🟢 Training Language Models for Self-Correct via Reinforcement Learning

How do current approaches instill self-correction?

Prompt-engineering: Generally doesn’t work.
Fine-tuning: Require multiple models, like separate verifier or ORM/PRM reward models.

This paper requires only one model and intrinsically corrects errors without external feedback.

Problems with Supervised Fine Tuning (SFT)

SFT approaches that fine-tune on some data collected from a base model scale well on single-turn reasoning problems.

These methods improve self-correction over the base model, but they fail to achieve substantially positive self-correction.

Thought: But their goal isn’t self-correction? What if fine-tuned base model gives good enough accuracy already?

Our approach of within turn might even work better. We train on good data, but also when an LLM eventually goes to a wrong direction, we might be able to steer it towards the right answer.

Current attempts that fine-tuned an LLM to do self-correction fail in these 3 aspects.

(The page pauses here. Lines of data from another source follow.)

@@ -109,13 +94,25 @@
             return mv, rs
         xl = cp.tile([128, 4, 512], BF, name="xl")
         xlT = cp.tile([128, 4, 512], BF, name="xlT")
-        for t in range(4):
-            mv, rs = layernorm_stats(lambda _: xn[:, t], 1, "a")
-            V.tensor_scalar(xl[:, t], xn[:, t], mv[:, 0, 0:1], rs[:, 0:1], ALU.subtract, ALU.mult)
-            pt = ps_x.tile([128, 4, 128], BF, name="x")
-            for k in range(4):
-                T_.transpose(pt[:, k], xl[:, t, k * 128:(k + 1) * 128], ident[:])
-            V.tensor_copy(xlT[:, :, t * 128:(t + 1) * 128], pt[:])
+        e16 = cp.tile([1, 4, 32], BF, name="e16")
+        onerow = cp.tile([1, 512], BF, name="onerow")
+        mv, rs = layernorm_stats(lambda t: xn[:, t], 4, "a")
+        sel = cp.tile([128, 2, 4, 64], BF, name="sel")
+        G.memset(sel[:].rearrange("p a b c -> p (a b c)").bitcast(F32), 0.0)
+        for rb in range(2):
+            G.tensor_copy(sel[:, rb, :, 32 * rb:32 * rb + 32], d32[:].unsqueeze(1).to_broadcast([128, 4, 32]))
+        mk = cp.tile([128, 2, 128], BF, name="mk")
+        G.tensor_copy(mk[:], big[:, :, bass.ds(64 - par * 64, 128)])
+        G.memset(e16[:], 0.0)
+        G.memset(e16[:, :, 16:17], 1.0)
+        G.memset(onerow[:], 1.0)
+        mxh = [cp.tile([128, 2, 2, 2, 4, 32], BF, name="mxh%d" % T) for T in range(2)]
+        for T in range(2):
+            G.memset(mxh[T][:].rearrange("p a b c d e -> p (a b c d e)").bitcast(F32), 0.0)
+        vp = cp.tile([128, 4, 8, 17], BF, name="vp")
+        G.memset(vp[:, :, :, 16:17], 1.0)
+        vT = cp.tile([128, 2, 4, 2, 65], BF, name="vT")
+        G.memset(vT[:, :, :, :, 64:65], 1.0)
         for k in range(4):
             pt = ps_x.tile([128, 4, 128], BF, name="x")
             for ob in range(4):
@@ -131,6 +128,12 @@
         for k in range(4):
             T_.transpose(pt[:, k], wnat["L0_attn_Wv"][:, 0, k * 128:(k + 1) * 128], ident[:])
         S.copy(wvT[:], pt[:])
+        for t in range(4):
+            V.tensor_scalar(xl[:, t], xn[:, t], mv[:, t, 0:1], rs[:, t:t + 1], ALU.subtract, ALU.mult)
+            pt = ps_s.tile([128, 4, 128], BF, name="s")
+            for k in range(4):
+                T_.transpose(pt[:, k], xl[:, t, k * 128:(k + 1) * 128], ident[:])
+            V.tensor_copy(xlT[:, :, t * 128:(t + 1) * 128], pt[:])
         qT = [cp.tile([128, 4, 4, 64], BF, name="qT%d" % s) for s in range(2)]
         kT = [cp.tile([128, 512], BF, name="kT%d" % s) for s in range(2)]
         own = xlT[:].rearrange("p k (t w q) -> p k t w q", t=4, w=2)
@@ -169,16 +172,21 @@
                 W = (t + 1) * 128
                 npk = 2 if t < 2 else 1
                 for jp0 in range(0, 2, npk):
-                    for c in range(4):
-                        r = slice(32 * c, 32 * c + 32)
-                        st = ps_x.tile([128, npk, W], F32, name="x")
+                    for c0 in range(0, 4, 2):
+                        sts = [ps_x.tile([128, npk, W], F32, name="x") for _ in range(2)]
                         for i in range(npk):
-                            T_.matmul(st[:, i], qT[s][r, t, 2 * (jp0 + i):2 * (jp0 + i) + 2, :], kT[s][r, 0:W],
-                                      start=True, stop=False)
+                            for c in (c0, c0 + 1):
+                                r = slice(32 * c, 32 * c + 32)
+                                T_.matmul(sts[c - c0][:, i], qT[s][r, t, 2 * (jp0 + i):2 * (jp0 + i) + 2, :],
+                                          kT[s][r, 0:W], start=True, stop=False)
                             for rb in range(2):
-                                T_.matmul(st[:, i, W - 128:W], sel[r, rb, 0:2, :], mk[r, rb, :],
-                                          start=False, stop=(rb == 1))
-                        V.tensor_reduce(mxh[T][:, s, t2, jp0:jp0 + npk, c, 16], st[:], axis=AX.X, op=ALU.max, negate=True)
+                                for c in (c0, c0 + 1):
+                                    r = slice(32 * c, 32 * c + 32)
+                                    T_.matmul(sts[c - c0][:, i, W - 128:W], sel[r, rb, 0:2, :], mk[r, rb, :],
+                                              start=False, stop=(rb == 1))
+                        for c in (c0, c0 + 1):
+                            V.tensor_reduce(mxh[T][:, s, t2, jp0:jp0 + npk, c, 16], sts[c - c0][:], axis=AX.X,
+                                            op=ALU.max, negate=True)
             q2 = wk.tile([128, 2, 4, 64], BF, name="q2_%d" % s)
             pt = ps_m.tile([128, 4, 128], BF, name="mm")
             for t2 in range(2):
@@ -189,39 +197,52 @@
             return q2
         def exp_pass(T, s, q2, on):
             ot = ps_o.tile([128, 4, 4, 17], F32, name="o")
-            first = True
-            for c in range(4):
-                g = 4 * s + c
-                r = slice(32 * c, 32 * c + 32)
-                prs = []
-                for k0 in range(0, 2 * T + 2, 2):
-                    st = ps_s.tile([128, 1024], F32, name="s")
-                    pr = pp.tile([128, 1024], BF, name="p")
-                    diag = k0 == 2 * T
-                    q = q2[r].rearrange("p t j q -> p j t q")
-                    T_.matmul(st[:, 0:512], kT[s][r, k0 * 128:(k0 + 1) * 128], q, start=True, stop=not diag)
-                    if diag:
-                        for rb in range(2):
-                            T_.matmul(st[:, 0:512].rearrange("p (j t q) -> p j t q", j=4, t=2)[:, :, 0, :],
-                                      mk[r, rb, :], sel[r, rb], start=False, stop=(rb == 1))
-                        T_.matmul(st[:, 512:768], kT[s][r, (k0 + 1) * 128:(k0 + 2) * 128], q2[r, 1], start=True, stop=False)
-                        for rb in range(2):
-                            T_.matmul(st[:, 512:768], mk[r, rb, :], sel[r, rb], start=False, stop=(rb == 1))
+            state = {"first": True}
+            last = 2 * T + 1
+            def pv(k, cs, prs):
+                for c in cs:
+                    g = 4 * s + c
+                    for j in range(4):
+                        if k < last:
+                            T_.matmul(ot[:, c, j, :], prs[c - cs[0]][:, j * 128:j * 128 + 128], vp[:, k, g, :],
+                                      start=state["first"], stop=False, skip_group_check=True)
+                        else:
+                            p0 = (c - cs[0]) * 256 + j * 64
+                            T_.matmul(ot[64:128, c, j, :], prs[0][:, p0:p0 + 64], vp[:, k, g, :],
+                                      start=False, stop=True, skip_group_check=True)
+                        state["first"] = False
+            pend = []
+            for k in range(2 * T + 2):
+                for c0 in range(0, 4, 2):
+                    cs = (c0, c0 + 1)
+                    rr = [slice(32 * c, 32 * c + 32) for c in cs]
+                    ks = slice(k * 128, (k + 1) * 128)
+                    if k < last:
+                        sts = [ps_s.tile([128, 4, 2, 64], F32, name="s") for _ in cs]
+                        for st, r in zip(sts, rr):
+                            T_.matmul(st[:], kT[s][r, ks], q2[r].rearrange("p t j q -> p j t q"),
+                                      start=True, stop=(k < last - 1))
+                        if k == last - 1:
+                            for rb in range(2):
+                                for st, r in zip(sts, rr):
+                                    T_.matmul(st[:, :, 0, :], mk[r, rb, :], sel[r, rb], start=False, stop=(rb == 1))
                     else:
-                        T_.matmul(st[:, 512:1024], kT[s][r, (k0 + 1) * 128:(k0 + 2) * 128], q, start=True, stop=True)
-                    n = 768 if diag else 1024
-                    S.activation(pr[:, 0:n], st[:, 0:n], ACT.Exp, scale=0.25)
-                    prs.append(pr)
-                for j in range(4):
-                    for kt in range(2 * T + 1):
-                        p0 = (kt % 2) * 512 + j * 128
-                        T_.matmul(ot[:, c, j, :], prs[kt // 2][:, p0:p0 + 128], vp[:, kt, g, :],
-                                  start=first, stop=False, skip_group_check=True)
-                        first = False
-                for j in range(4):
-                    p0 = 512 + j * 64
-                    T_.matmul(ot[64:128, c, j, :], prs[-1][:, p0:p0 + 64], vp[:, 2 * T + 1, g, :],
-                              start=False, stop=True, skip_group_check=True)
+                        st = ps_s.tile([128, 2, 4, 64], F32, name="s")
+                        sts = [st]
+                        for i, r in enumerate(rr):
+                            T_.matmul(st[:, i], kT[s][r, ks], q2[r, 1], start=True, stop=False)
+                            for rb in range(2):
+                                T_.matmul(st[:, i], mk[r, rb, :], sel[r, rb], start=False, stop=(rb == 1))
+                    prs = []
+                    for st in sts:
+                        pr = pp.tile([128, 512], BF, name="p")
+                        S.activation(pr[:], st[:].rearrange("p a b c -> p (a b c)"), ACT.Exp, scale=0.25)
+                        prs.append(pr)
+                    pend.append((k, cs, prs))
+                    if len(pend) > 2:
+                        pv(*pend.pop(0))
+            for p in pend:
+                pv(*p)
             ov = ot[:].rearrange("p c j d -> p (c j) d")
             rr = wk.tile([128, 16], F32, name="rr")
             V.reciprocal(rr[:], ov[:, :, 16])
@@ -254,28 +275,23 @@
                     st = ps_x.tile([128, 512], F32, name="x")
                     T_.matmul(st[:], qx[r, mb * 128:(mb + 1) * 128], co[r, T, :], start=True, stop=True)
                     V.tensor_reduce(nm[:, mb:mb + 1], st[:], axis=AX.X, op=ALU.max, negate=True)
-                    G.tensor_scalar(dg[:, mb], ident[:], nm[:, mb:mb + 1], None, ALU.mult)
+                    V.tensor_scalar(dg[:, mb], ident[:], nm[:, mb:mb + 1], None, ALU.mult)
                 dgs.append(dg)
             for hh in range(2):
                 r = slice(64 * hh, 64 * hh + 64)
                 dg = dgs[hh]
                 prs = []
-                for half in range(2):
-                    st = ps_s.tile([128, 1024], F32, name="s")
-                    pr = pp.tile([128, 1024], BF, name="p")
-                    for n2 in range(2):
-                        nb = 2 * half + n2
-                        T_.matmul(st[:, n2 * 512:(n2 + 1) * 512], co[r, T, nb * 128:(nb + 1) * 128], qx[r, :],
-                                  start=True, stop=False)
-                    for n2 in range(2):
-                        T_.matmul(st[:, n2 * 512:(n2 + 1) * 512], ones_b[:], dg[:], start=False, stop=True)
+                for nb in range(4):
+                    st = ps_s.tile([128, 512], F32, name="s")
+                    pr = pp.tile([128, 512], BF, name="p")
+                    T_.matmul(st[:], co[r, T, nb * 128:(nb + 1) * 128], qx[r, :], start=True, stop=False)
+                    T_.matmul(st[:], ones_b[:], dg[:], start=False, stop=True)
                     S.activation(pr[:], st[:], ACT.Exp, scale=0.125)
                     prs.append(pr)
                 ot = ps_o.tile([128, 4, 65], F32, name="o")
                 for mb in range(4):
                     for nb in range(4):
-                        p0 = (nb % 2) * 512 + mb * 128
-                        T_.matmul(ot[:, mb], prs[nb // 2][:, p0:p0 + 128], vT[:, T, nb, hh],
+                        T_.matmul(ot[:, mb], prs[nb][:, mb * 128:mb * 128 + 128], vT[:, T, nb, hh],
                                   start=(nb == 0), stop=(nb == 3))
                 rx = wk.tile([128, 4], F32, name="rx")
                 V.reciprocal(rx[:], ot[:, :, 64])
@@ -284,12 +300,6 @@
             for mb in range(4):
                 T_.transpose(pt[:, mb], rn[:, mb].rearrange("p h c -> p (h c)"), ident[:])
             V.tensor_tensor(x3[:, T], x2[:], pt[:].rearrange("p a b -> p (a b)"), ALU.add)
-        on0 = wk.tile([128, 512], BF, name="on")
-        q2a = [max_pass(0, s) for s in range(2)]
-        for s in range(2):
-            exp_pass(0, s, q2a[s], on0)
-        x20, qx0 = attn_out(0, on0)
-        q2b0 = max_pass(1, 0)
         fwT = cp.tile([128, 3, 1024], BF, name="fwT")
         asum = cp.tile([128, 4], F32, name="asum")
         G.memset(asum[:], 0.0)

Collapse / Minor edit: Stay at the initial response and make minor changes only.
- Mainly visible in the + datasets which include correct-correct trajectories.
- The expectation was to reduce wrongly changing correct to incorrect.
- Concrete explanation not provided. Seems that SFT induces behavior of not wanting to change the response at all.
  - Training on Pair-SFT has little benefit to self-correction. Accuracies on both turns are similar. SFT is just learning to give the best output. Maybe the diversity in incorrect-correct pairs is just helping it to produce good responses. (Correct responses produced in the first attempt can also be used to make a multi-turn incorrect-corect pair.) So, it seems to be learning to make good answers no matter the turn?
  - Training on STaR changes correct to incorrect. It doesn’t have clear understanding of when to make modifications. Because it’s not trained to do that! Training on STaR+ which has more correct-correct pairs seems to prevent the model from erroneously revising a correct response, but no major self-correction improvement. But it also biases the model to not change the answer too much.
- Looking into edit distances between two responses, SFT models tend to prefer not changing the responses too much.
  - STaR produces similar edit distance ratios on both train and validation sets, but for Pair-SFT it doesn’t like to make too many changes. Meaning that Pair-SFT is not effective at generalizing to new problems from the same distribution. (for questions that require major changes, it won’t change it too much)
Lack of independence: Some need external knowledge sources: like verifier or outcome/process reward models.
Distributional shift: Training dataset that is not from the LLM itself, causing distributional shift.